HELP EXPLAINING PLEASE

ROBOJOE77

Member
Location
troutdale oregon
Occupation
manufacturing plant journeyman
We've been troubleshooting a vessel used for heating parts. It uses a DC power supply to provide 45 V at 8000 A. We continue to get a sporadic DC over current fault identified by a mV reference from the negative bus. I recently removed the leads from the power supply to attempt testing the load side isolation to ground as it should be isolated. Using an Ohmmeter I get around 1400+ Ω between each zone to ground. Using our megger set at 50 V, I get 0 MΩ which would lead me to believe that I have bad insulation somewhere in the circuit. How can I explain to our non electrical engineers the difference in these readings, because if I tell them that my resistance reading is showing 1400+, but my insulation reading is 0, they're going to be confused because they are both an Ω measurement.
 
I am not sure I understand your set up or your testing, but to answer the question:

To explain the difference, I would explain in as much detail, with photos and possibly a drawing what you tested and provide the results. Think of it like a lab experiment and you are trying to prove a case. You should mention things like the first test provide a high impedance value because it measured the circuit sections or parts from X to Y. The second test provide injection current to show that there is a faulted section in X to Y.

Something like that. Make sure it is organized.
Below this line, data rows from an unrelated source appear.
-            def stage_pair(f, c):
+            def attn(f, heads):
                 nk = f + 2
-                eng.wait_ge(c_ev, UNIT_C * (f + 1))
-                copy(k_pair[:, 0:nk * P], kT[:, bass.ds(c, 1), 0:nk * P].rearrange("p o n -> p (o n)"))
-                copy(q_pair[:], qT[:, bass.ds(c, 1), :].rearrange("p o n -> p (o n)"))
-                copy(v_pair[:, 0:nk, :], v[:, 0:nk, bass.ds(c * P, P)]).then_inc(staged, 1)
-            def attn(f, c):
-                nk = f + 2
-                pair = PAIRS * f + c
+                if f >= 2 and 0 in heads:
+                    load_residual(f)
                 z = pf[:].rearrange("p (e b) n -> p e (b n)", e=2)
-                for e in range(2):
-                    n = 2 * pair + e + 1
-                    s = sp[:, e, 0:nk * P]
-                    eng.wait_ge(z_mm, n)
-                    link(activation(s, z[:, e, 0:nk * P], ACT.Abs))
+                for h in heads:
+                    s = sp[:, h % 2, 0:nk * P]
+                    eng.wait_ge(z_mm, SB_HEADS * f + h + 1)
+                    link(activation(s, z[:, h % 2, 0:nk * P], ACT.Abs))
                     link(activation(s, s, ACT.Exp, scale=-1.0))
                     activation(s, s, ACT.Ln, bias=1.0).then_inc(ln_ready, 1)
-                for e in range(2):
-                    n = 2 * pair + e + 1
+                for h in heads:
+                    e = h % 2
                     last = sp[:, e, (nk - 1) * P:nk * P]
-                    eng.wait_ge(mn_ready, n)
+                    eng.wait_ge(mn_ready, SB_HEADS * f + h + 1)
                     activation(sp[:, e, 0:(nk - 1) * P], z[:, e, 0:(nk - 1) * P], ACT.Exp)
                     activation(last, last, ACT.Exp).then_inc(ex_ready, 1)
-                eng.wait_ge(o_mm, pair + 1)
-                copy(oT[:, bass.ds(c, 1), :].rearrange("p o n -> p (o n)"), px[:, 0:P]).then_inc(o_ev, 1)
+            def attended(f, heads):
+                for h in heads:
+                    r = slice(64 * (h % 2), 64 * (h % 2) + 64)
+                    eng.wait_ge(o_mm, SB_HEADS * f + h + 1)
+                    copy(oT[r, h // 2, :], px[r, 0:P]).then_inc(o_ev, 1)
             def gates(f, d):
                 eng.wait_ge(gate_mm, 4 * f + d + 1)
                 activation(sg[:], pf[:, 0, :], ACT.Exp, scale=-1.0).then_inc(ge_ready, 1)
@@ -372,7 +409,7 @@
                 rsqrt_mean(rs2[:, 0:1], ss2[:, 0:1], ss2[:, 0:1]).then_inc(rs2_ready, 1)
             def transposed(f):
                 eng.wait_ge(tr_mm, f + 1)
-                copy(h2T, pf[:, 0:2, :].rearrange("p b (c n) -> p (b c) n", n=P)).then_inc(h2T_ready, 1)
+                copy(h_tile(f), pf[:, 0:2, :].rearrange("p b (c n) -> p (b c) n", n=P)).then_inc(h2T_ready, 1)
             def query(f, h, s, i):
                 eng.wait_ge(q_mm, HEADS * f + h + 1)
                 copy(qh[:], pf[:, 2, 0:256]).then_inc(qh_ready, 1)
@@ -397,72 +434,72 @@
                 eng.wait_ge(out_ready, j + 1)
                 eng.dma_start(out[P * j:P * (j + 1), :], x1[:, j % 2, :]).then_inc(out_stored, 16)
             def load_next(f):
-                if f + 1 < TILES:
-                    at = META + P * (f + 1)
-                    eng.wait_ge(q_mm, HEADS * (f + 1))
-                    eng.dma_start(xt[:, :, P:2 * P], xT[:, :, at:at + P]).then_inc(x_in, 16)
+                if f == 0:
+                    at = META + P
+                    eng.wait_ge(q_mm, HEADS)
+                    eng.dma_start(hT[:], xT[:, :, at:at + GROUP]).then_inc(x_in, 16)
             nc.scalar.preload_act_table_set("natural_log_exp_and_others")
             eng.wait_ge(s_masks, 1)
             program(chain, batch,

If needed, you could look into a local engineering consultant to come and verify the results or help diagnose the issue to provide a more detailed report to management. That usually helps get their attention.
 
Using our megger set at 50 V, I get 0 MΩ which would lead me to believe that I have bad insulation somewhere in the circuit.
Can you eliminate segments of the circuit to narrow down where the ground fault is?
 
How? You don't :rolleyes: ?
1400 Ω = 0.0014 MΩ and can easily round to 0.00 MΩ.

I'd consider testing with a higher current than most digital meters provide, but I think that would simply prove the 1400.

That is the math that NASA used to get to the moon!
 
How? You don't :rolleyes: ?
1400 Ω = 0.0014 MΩ and can easily round to 0.00 MΩ.

I'd consider testing with a higher current than most digital meters provide, but I think that would simply prove the 1400.
for an insulation test I would not test thru the load, I'd be tying all the leads together and testing from the leads to the equipment ground.